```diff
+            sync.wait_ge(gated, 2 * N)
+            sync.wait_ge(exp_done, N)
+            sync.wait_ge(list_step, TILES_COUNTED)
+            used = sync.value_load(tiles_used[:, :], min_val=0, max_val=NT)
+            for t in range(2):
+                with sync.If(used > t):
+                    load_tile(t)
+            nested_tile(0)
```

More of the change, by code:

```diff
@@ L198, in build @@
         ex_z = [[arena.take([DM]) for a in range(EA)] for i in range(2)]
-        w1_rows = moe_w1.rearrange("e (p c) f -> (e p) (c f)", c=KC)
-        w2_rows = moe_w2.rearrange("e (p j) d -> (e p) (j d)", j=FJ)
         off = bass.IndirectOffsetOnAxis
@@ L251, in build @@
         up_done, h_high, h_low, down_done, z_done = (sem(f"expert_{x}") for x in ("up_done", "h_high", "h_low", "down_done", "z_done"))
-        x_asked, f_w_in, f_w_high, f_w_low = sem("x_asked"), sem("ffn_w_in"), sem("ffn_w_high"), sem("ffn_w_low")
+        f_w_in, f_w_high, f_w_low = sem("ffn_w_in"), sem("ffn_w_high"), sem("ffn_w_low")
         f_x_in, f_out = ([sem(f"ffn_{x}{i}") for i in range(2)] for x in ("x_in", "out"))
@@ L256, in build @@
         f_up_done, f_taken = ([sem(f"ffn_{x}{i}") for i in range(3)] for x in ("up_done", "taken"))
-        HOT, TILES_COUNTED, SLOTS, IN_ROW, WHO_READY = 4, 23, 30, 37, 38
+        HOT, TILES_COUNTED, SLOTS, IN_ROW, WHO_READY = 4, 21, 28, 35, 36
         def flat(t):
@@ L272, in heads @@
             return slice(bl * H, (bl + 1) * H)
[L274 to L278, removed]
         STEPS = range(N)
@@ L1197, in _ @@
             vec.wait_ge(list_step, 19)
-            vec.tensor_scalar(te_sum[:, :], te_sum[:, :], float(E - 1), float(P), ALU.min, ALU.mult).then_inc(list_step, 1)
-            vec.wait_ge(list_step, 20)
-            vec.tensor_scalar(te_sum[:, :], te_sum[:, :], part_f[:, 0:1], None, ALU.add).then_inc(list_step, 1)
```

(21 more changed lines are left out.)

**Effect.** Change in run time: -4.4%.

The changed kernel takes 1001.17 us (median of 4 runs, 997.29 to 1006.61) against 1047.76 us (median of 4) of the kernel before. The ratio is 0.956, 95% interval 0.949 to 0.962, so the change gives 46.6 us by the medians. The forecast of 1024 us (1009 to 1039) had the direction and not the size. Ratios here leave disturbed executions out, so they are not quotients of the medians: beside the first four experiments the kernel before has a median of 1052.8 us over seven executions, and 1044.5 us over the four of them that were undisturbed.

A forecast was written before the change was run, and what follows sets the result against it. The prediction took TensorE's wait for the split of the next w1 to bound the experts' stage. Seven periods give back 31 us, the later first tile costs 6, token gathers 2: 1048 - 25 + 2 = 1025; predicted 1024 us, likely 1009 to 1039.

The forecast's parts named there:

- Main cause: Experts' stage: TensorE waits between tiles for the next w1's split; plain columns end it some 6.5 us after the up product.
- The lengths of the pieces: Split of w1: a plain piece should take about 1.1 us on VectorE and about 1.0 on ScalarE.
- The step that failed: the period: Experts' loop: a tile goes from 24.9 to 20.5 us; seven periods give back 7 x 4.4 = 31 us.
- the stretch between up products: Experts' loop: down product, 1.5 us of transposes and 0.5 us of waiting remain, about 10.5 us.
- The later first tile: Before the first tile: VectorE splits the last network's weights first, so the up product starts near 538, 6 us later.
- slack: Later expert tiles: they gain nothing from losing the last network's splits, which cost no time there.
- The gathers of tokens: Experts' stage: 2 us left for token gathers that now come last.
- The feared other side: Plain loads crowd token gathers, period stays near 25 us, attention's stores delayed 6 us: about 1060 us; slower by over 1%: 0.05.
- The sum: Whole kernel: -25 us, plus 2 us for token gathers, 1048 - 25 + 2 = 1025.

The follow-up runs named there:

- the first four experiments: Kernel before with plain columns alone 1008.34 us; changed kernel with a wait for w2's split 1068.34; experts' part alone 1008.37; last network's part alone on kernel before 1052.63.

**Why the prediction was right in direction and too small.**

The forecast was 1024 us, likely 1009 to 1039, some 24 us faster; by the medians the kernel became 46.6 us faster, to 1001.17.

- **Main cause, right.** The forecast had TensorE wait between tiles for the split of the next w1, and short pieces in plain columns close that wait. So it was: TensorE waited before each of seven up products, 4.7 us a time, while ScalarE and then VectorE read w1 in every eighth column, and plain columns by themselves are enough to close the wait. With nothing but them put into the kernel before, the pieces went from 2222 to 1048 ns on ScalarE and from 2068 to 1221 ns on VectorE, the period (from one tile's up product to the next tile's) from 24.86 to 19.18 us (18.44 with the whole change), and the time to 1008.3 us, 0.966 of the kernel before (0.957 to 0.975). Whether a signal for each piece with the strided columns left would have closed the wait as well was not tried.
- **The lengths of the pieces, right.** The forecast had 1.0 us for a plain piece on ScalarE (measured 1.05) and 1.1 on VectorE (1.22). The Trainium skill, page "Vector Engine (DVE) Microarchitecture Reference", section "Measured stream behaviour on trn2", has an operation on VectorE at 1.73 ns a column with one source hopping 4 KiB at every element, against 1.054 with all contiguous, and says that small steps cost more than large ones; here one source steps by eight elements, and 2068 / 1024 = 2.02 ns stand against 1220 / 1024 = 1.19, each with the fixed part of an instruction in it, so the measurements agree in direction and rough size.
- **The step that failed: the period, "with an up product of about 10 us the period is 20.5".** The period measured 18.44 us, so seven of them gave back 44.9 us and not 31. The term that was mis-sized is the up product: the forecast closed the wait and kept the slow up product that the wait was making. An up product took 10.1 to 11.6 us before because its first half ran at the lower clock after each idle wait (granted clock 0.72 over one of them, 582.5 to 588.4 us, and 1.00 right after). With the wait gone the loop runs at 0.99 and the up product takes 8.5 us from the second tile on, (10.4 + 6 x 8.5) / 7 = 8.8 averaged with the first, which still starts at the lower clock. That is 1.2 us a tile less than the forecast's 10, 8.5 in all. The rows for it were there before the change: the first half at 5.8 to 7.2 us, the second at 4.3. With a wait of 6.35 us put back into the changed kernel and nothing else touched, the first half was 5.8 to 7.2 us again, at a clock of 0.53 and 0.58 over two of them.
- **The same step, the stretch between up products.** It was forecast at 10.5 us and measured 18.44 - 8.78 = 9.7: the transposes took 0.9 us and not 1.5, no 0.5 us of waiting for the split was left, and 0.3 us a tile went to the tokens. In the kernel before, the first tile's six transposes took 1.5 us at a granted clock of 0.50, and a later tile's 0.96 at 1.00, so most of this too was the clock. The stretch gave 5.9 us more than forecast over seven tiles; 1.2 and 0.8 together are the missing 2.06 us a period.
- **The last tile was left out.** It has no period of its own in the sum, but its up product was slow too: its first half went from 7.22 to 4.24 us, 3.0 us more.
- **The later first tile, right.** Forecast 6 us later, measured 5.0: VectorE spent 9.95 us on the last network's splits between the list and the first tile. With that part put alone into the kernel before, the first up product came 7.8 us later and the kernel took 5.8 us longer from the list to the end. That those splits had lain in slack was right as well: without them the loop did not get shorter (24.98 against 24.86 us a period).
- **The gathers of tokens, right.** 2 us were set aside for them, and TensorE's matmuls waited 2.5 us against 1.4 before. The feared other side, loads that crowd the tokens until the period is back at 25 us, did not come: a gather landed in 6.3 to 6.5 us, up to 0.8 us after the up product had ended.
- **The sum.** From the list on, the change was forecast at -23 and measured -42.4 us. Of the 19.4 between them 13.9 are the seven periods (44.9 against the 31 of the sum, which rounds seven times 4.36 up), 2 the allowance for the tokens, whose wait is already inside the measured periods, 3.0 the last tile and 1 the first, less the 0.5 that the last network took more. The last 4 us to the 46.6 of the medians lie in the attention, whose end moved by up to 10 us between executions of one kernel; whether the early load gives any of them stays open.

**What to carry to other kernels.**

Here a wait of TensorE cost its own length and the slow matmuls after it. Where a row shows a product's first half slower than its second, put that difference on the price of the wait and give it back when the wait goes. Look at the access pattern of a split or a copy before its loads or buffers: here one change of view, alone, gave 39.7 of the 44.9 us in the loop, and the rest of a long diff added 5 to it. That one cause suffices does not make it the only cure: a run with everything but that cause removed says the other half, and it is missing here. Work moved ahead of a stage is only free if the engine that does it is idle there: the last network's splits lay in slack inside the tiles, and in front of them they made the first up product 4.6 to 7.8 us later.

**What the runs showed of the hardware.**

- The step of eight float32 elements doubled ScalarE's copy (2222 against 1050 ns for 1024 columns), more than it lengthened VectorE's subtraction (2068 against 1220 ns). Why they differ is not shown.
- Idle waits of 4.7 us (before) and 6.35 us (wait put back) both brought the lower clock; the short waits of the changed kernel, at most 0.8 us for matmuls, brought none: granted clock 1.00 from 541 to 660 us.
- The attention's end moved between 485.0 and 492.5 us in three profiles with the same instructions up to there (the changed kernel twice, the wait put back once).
^^^^^^^^^^^^^^^^
When a line of the records above contains the string "rearrange", count it once; then give the total and nothing else.

**EXERCISE RESULT**:
2